Question... Head Gasket and Cylinder/Cases Gasket... will the previous ones on there most likely tear apart like the Reed Cage one did? If they are most likely to do that I'd rather have the new replacement ones in-hand even before I even begin attempting that portion of this tear-down.


The trans oil doesn't come in contact with the crankcase, so it shouldn't be a problem at all to take the cylinder off without draining the trans. I've done it on my CR many times.
 

know_fear

Member
May 19, 2000
88
0
As IndyMX said the trans oil will be fine. The transmission is separate from the crank.
The base gasket cannot be re-used but they're only 4 or 5 bucks. I think your head gasket is the metal type and they can be re-used if not damaged upon disassembly but use an aerosol spray adhesive gasket sealer on it. You'll need new circlips at the wrist pin as well but they're cheap.
When you have the cyl. off you should disassemble the powervalves and you may find pieces in there that need replacing.
 

TheGDog

Member
Sep 17, 2007
117
0
Aw crap... to take off the Head and the Cylinder.. I'm gonna have to drain the radiator too aren't I?

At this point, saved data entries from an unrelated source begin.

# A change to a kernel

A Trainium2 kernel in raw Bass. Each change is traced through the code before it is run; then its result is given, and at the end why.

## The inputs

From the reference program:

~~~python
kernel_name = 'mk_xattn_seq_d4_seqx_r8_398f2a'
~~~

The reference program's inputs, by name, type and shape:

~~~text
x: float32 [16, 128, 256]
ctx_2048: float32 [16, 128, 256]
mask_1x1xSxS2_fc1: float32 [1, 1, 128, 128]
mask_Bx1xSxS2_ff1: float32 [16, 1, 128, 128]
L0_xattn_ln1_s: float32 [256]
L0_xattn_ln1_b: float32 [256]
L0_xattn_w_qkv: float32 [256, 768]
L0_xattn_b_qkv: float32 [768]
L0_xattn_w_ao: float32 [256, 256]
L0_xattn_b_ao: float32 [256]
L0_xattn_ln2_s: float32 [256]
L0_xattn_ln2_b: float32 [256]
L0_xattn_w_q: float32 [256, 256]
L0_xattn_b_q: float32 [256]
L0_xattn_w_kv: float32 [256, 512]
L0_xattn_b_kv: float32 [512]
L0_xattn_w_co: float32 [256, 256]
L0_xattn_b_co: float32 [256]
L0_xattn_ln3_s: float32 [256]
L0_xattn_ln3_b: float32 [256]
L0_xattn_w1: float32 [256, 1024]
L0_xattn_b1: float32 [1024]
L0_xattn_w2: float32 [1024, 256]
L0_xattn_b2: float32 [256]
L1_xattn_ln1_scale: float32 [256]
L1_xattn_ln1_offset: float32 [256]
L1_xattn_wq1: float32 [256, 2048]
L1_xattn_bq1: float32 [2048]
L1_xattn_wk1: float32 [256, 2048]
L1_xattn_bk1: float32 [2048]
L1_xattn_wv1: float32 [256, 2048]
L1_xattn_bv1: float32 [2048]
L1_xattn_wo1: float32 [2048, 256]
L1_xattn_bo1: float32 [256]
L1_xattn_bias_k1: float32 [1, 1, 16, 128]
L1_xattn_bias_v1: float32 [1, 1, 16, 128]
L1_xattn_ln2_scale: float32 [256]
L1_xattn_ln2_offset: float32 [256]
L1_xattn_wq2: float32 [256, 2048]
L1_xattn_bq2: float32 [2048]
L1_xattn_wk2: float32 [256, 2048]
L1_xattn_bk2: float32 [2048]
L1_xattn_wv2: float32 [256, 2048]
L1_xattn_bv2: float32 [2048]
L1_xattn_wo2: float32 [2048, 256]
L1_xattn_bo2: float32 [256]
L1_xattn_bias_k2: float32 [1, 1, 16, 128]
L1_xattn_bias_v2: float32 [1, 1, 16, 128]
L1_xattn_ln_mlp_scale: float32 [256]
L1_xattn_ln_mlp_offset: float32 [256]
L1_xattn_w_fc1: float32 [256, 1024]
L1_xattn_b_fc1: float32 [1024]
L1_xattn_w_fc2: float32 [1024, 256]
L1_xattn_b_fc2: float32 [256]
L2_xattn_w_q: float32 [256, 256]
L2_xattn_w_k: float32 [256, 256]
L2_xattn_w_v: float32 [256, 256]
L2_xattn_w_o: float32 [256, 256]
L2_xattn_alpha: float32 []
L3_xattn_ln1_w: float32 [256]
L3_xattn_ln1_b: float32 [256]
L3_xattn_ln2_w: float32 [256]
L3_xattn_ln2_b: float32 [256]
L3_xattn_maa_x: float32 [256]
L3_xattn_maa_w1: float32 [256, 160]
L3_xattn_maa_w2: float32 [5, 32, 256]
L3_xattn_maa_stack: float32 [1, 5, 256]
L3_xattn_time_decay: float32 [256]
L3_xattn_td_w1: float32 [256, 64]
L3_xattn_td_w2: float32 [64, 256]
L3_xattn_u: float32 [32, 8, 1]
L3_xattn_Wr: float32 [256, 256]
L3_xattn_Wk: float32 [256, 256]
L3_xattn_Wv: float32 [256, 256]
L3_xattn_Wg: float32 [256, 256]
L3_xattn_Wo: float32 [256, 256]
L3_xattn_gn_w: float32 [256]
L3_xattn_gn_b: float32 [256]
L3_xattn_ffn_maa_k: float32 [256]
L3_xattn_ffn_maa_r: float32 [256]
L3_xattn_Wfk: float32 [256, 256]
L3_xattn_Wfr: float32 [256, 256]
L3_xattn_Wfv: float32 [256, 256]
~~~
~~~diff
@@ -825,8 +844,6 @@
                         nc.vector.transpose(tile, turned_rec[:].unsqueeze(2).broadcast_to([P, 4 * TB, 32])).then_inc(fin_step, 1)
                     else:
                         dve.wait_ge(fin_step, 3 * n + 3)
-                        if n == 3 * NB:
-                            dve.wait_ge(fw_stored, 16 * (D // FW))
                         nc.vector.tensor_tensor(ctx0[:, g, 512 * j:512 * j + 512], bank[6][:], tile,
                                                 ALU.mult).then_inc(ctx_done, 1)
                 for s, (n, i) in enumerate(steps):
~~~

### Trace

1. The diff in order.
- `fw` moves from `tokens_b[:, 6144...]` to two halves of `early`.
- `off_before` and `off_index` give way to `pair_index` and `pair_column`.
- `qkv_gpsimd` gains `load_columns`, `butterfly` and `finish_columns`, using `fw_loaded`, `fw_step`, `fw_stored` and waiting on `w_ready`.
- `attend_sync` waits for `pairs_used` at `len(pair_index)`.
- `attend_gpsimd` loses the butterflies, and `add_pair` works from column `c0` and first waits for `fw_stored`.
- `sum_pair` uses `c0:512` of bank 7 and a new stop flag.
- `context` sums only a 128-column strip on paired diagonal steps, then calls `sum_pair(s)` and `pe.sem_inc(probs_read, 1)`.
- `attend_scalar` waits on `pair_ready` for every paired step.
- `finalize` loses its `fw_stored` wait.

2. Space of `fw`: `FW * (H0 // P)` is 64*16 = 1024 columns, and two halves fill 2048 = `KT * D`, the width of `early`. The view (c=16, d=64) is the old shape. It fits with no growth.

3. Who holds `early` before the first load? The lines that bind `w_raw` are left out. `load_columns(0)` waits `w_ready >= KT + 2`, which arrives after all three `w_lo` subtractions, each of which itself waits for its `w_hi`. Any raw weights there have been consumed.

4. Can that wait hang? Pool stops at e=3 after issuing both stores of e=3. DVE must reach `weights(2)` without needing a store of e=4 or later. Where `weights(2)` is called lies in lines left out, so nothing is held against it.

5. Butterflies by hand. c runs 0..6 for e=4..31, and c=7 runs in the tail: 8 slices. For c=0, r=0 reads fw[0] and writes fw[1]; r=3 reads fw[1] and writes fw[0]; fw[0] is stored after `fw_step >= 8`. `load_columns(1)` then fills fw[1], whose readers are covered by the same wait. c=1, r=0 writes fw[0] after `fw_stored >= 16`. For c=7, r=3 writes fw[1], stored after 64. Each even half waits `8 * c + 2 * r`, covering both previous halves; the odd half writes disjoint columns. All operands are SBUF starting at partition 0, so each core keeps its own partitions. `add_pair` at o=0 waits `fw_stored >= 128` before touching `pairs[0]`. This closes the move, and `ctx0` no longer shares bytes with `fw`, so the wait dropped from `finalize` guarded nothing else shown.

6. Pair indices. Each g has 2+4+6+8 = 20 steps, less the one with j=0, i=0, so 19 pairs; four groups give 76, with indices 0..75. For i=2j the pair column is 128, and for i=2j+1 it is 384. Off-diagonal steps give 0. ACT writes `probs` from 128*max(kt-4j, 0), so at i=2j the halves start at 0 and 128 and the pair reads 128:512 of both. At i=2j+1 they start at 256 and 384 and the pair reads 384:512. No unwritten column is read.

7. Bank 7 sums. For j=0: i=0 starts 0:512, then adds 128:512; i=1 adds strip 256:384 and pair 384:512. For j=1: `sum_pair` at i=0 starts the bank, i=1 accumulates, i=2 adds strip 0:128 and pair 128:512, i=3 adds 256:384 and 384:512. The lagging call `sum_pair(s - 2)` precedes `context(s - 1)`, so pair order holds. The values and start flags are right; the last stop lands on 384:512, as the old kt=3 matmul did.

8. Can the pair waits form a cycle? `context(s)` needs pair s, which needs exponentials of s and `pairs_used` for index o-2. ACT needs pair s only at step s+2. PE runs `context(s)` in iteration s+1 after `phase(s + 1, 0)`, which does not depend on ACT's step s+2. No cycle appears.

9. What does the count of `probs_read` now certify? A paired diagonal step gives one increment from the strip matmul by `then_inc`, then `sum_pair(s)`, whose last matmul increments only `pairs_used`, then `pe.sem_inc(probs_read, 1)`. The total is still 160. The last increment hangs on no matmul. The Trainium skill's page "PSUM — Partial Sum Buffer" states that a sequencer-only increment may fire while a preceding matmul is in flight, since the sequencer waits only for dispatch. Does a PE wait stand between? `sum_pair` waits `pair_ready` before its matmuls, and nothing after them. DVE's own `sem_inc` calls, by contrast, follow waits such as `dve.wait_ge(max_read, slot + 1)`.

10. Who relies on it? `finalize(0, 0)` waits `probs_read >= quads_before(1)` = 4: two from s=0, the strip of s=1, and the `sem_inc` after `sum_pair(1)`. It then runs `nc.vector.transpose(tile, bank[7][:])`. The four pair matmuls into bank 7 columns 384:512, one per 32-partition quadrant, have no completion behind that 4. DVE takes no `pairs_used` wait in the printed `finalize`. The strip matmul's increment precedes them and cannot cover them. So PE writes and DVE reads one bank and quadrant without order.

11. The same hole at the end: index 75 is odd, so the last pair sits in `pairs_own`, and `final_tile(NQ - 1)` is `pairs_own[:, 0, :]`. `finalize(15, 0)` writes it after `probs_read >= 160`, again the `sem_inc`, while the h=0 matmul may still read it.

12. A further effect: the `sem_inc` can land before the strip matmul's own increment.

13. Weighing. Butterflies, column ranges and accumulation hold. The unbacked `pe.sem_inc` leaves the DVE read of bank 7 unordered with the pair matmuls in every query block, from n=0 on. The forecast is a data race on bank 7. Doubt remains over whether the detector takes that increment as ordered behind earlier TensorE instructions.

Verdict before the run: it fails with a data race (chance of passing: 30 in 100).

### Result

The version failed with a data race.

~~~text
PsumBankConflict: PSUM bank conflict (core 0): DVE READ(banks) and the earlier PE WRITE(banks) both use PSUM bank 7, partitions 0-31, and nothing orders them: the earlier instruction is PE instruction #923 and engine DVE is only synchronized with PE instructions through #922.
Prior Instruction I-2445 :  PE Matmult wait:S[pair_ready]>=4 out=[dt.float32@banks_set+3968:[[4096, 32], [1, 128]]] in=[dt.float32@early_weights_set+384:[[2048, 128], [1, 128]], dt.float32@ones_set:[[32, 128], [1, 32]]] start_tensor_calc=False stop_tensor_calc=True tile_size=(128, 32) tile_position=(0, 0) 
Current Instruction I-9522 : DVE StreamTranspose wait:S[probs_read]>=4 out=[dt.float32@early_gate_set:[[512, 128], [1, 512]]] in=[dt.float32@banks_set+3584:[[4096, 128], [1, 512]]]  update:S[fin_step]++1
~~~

What's the proper steps for doing that? Umm... I assume you have to just put in new radiator fluid each time you need to do this... right?
 

TheGDog

Member
Sep 17, 2007
117
0
know_fear said:
As IndyMX said the trans oil will be fine. The transmission is separate from the crank.
The base gasket cannot be re-used but they're only 4 or 5 bucks. I think your head gasket is the metal type and they can be re-used if not damaged upon disassembly but use an aerosol spray adhesive gasket sealer on it. You'll need new circlips at the wrist pin as well but they're cheap.
When you have the cyl. off you should disassemble the powervalves and you may find pieces in there that need replacing.

I don't necessarily have to remove the piston after I've taken-off the cylinder.... do I? :whoa:
 

know_fear

Member
May 19, 2000
88
0
You'll have to if you want to check the clearance between the piston and cylinder.
Once you have the piston off the con rod remove the rings then take the piston and cylinder in to your local shop to see if the piston or plating can be re used.
Have you heard the saying "In for a penny, in for a pound" refering to the British monetary pound? A proper rebuild may not be cheap but it's better value that 2 bit rebuild. If you're going to keep the bike do it right but if you plan to sell it then it may be better to go no further than you have already.
A piston sells for around $115. Cylinder plating (if required) is around a couple hundred and a bottom end rebuild is probably 3 hundred more but the feeling of a good strong engine that you saved from the junkpile..........priceless!
 

TheGDog

Member
Sep 17, 2007
117
0
Cool... I'll see when I get the cylinder off. It was running plenty strong once I had changed the plug. the only reason I am at this point now was because the intake from carb to cases was weather-check so I wanted to replace it and put in new reeds while I was at it.

Don't think I'll be replacing the piston unless my eyes and my guts tell me something different once I look in there.

Man... this is all takin' forever too cuz da Wifey's BDay is coming up and I'm throwing at party at the house.... so you know how that goes... ya gotta spruce-up everything inside the place, outside the place. We've only been here since March and hadn't even got framed pictures up on the walls yet because we had to deal with the baby being born and yada yada.

Dang man... it's gonna feel good once I finally... finally get over to the other side where it's all back together and runnin' sharp. It's turning into a money pit.. for sure... but oh well... at least I'm learning things along the way... and I'll know she's solid and reliable once done.

And I'll be damned if this things doesn't have the nicest seat I've ever sat on, on a dirt bike before! No more Monkey-butt!